President Joe Biden signed an executive order Tuesday designed to increase background checks in a visit to a Los Angeles suburb that was the site of a mass shooting this year. “It’s just common sense to check whether someone is a felon and domestic abuser before they buy a gun,” he stated.
The President issued the order shortly before a trip to Monterey Park, where 11 people were killed in January at a gathering for Lunar New Year celebrations. “We all saw a day and festivity and light turned into a day of fear and darkness,” Biden said Tuesday afternoon, when he read the names of the mass shooting victims.
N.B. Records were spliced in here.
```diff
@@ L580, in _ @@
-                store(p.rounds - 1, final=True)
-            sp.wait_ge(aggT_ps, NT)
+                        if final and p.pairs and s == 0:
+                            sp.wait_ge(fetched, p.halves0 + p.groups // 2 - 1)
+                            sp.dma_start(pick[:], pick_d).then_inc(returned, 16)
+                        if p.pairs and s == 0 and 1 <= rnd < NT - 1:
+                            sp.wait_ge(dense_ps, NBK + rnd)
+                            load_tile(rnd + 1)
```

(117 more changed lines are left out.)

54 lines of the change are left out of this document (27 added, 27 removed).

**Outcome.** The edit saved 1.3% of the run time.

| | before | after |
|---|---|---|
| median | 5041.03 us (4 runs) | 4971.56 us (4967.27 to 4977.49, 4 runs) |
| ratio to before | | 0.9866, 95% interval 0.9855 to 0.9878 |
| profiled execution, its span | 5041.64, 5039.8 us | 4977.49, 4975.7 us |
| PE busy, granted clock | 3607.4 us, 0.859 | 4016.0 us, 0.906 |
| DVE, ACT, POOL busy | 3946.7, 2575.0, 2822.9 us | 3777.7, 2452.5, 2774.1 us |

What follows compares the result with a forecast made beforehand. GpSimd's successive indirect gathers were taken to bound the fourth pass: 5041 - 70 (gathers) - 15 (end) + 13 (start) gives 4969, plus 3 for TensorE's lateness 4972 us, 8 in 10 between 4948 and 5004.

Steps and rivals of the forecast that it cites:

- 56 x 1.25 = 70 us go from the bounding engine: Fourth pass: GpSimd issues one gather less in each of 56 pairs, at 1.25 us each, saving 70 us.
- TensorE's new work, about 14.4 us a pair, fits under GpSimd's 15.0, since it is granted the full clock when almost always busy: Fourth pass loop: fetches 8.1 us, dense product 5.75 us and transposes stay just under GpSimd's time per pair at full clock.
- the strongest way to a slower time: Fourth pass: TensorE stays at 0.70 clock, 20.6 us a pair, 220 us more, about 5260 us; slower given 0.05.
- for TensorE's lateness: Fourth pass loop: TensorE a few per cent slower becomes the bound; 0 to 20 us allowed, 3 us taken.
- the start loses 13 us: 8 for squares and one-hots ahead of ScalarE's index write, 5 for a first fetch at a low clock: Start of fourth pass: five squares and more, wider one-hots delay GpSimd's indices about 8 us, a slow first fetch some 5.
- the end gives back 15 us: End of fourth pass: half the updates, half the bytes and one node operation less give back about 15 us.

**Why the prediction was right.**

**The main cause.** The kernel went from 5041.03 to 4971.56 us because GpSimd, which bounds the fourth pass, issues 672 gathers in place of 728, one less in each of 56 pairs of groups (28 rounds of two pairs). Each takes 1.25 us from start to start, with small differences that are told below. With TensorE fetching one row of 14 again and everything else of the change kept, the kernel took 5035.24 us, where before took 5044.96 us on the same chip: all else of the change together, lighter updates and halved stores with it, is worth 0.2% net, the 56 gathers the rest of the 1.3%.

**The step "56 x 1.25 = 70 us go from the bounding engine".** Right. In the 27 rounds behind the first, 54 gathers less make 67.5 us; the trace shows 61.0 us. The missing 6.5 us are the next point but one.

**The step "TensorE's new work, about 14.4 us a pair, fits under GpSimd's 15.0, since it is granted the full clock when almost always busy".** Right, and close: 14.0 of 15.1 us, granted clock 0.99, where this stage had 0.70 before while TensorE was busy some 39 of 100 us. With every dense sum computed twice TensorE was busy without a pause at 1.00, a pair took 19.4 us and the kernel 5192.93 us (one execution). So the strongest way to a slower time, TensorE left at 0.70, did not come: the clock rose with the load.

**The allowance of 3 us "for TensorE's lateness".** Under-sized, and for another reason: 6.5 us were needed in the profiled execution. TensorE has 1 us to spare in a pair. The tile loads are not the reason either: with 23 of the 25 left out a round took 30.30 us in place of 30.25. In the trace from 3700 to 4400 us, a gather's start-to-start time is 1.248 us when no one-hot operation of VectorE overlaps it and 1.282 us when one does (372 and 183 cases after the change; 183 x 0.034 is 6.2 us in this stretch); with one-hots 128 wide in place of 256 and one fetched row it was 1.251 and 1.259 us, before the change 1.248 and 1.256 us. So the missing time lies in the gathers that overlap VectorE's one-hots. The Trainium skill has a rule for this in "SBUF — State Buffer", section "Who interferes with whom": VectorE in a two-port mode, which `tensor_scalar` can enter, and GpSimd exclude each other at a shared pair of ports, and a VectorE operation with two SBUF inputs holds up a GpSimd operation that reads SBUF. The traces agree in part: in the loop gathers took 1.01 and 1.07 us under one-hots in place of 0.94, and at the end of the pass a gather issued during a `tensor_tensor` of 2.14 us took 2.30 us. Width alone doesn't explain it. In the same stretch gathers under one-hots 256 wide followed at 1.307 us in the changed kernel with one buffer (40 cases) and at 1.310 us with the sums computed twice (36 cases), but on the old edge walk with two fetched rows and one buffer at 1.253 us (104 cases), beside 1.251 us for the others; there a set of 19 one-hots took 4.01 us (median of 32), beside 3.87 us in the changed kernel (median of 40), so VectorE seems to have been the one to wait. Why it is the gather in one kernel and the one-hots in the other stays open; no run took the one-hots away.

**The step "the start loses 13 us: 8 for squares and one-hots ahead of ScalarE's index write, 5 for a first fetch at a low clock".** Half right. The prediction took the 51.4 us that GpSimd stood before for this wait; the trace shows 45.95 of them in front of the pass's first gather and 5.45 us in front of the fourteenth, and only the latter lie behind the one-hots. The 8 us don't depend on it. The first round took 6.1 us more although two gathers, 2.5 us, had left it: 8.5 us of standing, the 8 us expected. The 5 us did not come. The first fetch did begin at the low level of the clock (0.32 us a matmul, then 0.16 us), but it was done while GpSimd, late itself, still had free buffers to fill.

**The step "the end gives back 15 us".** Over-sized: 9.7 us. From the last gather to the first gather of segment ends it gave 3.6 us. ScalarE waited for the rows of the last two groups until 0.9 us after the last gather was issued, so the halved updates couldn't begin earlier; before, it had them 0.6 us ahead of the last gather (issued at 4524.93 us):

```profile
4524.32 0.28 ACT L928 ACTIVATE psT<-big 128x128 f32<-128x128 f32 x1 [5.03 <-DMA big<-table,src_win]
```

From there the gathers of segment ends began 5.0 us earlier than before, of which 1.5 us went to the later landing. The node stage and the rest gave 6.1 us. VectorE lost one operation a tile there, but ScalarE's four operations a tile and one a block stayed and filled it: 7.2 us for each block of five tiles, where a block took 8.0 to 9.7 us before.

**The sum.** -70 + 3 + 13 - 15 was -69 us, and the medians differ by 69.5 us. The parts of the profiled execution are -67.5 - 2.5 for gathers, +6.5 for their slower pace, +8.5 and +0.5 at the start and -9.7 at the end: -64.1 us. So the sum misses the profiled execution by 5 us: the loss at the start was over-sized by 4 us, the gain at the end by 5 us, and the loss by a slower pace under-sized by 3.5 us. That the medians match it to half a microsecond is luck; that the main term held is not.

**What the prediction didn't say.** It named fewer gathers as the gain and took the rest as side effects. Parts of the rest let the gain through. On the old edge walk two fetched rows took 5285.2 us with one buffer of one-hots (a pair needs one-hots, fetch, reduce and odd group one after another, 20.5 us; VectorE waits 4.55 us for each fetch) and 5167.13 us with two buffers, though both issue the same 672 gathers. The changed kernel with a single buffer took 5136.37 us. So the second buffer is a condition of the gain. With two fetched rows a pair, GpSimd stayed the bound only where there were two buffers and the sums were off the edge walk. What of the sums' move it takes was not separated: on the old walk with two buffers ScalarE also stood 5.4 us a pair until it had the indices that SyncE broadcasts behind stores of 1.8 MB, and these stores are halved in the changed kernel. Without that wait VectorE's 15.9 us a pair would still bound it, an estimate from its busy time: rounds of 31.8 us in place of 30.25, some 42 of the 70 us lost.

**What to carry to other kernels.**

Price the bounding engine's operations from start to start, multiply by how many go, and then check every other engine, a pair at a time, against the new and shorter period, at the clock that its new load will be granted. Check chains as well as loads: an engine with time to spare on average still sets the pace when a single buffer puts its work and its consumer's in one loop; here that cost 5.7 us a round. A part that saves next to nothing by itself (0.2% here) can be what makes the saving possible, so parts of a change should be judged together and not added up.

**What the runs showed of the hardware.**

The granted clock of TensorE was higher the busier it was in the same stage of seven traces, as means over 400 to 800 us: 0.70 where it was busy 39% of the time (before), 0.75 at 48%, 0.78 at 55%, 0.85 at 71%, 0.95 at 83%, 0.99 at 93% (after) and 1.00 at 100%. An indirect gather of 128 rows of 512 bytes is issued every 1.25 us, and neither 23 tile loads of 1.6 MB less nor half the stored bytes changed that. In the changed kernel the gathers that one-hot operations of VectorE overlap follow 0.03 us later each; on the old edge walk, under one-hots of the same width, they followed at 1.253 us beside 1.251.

The executive order directs Attorney General Merrick Garland to clarify the statutory definition of who is “engaged in the business” of selling firearms, an authority an administration official said was detailed in sweeping bipartisan gun legislation Biden signed into law last year after the mass shooting at an elementary school in Uvalde, Texas.
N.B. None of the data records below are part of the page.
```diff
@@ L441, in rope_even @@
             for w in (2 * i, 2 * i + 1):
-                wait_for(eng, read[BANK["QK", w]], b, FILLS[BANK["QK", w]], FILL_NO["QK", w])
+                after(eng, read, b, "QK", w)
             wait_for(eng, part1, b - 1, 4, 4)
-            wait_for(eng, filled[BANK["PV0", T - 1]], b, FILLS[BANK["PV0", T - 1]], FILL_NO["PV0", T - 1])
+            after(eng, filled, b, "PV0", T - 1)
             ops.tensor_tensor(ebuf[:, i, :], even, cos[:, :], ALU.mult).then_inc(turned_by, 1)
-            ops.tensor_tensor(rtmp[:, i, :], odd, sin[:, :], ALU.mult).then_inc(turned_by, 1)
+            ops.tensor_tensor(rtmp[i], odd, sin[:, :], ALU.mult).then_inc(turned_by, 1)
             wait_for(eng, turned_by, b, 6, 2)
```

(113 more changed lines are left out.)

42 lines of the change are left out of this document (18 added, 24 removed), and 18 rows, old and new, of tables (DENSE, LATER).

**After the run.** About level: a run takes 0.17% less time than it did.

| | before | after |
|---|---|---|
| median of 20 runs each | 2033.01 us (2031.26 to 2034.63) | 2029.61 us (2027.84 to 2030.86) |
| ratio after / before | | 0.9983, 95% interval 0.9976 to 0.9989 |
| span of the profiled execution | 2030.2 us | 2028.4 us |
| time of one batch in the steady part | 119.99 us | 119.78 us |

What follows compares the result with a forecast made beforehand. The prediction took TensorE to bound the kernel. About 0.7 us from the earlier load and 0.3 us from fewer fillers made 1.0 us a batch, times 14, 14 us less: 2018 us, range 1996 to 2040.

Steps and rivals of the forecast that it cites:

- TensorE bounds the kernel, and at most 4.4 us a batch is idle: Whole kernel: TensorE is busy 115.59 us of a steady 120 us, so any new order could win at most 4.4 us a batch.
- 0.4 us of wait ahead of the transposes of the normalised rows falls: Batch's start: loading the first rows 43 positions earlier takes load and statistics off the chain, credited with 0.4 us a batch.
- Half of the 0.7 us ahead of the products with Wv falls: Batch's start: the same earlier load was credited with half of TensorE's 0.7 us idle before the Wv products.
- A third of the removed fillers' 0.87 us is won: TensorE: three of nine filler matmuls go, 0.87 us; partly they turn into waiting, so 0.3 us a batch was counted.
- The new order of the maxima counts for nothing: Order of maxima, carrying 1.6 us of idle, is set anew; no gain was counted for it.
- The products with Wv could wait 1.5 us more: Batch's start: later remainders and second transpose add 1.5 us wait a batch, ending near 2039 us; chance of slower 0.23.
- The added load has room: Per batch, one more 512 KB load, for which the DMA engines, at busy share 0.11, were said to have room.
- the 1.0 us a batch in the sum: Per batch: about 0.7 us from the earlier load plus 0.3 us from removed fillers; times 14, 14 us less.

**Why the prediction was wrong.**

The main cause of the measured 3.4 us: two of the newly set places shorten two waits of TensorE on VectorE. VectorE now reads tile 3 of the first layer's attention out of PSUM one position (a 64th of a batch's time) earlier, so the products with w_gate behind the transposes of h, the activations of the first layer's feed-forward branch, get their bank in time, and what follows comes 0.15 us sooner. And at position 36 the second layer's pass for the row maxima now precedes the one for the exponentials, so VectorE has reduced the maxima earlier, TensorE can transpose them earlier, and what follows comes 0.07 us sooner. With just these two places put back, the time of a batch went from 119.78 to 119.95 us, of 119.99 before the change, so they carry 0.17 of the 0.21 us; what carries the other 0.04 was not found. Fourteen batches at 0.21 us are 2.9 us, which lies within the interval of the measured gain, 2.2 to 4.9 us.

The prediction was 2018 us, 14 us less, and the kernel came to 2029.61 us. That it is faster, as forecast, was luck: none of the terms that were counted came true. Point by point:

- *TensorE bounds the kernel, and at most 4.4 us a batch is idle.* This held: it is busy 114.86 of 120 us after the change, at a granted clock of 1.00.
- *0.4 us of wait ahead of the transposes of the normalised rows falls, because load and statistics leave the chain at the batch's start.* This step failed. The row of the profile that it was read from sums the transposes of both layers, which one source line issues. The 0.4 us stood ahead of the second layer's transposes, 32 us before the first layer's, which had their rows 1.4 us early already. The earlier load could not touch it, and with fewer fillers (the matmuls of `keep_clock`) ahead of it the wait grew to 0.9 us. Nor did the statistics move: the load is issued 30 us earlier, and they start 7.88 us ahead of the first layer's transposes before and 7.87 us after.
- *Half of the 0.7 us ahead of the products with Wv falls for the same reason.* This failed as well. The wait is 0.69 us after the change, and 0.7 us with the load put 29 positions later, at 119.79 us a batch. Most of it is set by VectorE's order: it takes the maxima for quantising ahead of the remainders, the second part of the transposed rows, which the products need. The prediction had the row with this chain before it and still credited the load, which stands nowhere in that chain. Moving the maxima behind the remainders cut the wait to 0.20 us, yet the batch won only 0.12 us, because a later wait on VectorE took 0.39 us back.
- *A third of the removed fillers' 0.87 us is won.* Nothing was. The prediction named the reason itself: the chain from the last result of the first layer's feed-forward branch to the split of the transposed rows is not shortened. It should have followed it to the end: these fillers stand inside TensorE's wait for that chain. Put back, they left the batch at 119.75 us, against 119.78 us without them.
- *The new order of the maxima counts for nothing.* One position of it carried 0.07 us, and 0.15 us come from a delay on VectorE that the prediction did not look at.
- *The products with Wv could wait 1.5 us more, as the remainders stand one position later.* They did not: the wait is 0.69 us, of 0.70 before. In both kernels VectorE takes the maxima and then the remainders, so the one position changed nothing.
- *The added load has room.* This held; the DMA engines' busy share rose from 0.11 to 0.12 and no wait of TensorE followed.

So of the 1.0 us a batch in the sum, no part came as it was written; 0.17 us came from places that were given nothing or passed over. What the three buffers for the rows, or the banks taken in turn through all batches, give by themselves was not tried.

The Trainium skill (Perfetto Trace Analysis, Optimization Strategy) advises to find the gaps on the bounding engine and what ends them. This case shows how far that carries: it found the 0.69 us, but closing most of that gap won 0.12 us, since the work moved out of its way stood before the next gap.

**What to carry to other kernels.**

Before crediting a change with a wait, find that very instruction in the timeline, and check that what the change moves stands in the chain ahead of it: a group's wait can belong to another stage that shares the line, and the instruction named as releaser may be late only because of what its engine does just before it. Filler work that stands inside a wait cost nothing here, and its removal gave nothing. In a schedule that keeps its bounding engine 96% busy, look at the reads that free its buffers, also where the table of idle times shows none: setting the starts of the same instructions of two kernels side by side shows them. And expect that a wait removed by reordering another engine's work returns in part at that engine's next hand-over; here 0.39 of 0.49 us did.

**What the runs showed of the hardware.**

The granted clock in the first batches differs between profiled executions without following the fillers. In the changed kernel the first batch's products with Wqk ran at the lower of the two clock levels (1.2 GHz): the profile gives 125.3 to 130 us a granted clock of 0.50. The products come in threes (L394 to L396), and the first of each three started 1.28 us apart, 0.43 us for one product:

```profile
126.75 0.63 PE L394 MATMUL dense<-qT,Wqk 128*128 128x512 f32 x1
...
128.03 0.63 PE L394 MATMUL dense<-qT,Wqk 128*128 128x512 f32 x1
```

“This news would mean fewer guns will be sold without background checks, and therefore fewer guns will end up in the hands of felons and domestic abusers,” the official briefed scribes.
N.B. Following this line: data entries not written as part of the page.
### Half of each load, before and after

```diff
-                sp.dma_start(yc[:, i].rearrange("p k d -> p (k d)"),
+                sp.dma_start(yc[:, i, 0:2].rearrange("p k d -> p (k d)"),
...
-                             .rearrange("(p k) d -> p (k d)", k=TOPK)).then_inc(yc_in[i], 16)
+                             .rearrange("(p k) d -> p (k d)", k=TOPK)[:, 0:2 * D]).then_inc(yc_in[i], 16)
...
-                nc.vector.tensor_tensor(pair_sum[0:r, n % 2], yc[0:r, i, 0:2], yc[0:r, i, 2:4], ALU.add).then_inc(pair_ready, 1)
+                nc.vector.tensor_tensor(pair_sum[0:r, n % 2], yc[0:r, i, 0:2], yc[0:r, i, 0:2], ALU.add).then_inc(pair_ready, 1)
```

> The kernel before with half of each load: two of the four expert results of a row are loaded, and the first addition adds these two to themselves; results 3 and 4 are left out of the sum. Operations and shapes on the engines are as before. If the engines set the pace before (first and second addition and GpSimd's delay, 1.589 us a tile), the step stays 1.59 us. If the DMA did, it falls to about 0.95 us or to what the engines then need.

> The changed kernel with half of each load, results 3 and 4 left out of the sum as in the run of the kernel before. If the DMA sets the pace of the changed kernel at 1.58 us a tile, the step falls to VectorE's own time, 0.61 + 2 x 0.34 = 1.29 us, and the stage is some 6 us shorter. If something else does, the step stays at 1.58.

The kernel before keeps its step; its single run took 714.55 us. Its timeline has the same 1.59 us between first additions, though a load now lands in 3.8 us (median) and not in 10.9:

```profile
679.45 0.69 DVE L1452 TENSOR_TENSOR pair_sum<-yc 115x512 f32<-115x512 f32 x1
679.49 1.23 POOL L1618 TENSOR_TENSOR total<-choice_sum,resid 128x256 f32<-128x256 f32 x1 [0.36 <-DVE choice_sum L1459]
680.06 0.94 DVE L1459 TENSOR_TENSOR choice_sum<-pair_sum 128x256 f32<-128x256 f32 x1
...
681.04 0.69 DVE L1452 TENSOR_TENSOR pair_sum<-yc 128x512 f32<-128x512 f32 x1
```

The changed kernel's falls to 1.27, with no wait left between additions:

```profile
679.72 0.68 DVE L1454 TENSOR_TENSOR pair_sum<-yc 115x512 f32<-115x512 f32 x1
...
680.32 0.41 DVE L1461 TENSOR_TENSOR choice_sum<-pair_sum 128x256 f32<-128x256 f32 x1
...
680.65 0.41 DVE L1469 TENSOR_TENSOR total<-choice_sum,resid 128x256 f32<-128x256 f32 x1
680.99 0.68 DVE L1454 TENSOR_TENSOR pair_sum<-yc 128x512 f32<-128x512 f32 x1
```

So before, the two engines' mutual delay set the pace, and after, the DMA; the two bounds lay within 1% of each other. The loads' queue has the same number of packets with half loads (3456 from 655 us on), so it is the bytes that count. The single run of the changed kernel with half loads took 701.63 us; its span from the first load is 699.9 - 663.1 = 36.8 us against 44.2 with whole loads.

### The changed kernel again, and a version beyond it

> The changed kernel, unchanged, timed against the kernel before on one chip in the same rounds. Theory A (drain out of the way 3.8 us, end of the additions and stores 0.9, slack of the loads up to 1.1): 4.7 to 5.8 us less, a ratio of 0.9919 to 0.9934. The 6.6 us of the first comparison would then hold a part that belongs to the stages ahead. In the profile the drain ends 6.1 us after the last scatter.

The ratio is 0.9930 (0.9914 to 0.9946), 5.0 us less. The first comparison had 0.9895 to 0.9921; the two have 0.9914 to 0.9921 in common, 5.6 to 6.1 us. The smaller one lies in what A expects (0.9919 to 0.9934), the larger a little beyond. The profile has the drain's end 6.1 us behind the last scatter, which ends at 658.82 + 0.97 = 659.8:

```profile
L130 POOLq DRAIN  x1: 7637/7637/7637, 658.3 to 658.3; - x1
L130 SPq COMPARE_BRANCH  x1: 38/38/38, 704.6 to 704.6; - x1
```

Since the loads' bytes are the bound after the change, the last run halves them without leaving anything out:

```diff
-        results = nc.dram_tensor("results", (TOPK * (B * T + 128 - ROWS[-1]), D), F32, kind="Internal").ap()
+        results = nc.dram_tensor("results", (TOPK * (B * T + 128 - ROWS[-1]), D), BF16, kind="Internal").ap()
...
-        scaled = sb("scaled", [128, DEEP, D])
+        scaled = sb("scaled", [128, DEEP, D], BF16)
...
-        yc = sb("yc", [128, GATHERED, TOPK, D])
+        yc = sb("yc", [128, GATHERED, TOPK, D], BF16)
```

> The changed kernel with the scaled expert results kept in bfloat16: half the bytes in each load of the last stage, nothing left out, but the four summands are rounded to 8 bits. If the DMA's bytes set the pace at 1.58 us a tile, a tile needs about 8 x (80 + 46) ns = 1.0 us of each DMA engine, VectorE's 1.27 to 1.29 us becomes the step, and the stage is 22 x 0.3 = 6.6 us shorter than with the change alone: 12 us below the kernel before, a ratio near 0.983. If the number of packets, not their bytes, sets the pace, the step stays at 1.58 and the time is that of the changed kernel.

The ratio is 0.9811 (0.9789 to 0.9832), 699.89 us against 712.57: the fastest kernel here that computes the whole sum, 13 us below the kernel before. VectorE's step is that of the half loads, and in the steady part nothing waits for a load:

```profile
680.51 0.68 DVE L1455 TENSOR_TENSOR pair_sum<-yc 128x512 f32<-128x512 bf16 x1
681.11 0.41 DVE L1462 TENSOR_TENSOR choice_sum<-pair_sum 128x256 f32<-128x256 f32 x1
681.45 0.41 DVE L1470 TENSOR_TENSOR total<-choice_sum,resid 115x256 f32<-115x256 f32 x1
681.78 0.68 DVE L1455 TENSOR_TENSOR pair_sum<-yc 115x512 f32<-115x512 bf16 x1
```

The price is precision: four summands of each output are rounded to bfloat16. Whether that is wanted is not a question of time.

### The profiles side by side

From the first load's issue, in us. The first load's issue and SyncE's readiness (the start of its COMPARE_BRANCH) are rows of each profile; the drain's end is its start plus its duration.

The National Instant Background Check System carried out more than 31 million background checks on people looking to own firearms or explosives last year, FBI data shows. However, the added that it is not clear how many new background checks the executive order would result in.
The order also urges members of Biden’s Cabinet to promote effective use of extreme risk protection orders, or “red flag” laws, in 19 states and Washington, D.C., by partnering with law enforcement agencies, health care providers and educators.
Through the order, Biden also encourages the Federal Trade Commission to compile a report examining how gun manufacturers market firearms, including to minors.
The newly divided Congress appears unlikely to tackle any more gun bills after it passed the sweeping Bipartisan Gun Bill in 2022. That measure provides grants to states for red flag laws, expands background checks to include juvenile records and closes the so-called boyfriend loophole by keeping guns away from unmarried dating partners convicted of abuse. In addition, it requires enhanced background checks for people ages 18 to 21 and funding for youth mental health services.
Significantly, Biden signed the Bill just two days after the Supreme Court overturned a law limiting concealed carry permits.